Olhares descomprometidos, mas interessados, sobre o Marco de Canaveses. Pontos de vista muitas vezes discordantes, excepto no que é essencial. E quando o essencial está em causa, é difícil assobiar para o lado.
12
Mai 09
publicado por José Carlos Pereira, às 08:45link do post | comentar

Em ano eleitoral, a comunicação e o marketing políticos vão estar na crista da onda. Hoje em dia, são poucos os candidatos, mesmo a nível autárquico, que dispensam um aconselhamento profissional nestas matérias. Contudo, muitas vezes esses conselhos, porque demasiado teóricos e assépticos, estão desajustados da realidade em que pretendem intervir.

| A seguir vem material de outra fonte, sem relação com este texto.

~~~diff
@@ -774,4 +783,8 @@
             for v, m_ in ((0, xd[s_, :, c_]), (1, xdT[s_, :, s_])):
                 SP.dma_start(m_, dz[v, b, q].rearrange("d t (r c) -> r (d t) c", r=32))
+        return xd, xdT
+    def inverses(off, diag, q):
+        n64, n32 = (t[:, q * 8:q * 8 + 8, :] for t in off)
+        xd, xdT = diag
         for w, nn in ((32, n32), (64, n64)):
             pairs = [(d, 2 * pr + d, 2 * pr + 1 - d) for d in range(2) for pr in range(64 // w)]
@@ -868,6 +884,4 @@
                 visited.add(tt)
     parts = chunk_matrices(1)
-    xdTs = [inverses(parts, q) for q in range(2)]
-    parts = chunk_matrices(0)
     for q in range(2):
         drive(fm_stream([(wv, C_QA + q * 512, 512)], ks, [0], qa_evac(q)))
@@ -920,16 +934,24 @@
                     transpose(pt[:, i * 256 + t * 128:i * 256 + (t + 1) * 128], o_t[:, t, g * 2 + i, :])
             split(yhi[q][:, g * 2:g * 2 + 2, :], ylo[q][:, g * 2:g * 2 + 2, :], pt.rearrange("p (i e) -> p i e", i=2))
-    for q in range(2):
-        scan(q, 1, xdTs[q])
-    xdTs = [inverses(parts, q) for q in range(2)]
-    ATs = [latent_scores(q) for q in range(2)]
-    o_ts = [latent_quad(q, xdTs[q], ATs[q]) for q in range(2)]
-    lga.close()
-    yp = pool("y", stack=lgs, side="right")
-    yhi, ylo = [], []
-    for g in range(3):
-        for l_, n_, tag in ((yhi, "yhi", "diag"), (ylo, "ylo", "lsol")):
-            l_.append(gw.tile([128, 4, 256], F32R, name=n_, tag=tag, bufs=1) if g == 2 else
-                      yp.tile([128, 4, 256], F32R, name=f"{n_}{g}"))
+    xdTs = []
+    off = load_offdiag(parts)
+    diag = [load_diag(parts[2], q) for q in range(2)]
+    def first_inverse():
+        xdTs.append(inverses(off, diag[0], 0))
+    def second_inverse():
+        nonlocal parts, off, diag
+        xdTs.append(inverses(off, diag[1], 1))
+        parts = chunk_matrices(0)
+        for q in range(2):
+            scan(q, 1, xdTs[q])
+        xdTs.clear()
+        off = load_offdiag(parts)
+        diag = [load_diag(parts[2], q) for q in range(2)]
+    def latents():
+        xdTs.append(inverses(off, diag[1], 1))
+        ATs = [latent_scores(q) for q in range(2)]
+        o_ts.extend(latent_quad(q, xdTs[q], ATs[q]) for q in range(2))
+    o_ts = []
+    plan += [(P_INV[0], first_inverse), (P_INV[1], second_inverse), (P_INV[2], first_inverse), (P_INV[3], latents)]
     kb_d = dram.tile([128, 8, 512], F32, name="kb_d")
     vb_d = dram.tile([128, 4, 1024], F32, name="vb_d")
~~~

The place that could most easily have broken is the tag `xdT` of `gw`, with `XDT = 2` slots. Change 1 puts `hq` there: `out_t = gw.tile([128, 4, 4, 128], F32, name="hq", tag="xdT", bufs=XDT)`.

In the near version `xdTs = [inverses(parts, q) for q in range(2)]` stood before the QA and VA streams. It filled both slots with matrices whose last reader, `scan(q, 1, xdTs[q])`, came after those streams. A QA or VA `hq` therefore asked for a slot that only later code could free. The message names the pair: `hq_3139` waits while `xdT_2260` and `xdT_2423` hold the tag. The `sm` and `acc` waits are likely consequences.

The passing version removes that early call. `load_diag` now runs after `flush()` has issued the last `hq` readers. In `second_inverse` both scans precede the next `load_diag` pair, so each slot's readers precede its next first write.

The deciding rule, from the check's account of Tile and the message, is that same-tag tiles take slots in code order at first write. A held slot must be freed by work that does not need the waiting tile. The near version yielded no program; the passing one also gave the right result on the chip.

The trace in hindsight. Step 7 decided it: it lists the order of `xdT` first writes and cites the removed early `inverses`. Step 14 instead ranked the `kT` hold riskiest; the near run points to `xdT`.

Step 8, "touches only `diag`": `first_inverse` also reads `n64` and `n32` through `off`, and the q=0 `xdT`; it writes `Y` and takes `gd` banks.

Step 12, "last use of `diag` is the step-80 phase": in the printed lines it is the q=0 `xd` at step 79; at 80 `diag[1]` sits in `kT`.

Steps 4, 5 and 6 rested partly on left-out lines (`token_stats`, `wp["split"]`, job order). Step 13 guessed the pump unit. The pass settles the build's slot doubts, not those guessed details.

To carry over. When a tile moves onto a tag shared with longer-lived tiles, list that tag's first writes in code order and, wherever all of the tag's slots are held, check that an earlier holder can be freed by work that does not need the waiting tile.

Vamos a dois exemplos marcoenses.

João Monteiro Lima referiu-se à revista do município, criticando alguns aspectos da mesma. Pois bem, para além de considerar a mesma um desperdício de dinheiros públicos - faz algum sentido estar agora a noticiar eventos do... Verão do ano passado? - parece-me um total exagero a quantidade de fotos (quantas dezenas?) do presidente Manuel Moreira. As imagens de Moreira repetem-se ao longo das páginas, cansando os leitores e os eleitores. Quem recomendou aquele formato de revista? Se foi algum conselheiro profissional de comunicação não merecia que lhe pagassem...

Artur Melo foi apresentado como candidato do PS à presidência da Câmara Municipal. Nota-se nos relatos e no próprio site da candidatura que não se abusa da colagem ao PS, como se se tentasse esbater esse vínculo partidário. Percebo a tentação, numa tentativa de ir buscar eleitores de várias proveniências e de "amortecer" o descontentamento com a governação do PS. Contudo, numa eleição onde já há dois candidatos independentes, entendo que os partidos de poder - PS e PSD - se devem afirmar nas suas diferenças. A democracia precisa de partidos fortes, também em Marco de Canaveses.

Artur Melo, que me pareceu convicto da bondade da sua estratégia de comunicação, lançou os primeiros out-doors e flyers com a mensagem de que está a ouvir as pessoas. Confesso que não gosto da mensagem principal deste período de pré-campanha: "Estou a ouvir". Entendo a estratégia de querer vincar que o candidato não tem ideias pré-concebidas e quer construir um projecto com o contributo de todos. No entanto, para um candidato que está a preparar-se há pelo menos três anos para esta missão, exige-se neste momento que concretize ideias, projectos, medidas efectivas. Que diga como fazia diferente, com os condicionalismos que manietam a autarquia. Também aqui me parece que os conselheiros de  marketing político terão intelectualizado demasiado a estratégia de comunicação, esquecendo-se de a "agarrar" àquilo que os marcoenses conhecem e esperam de Artur Melo.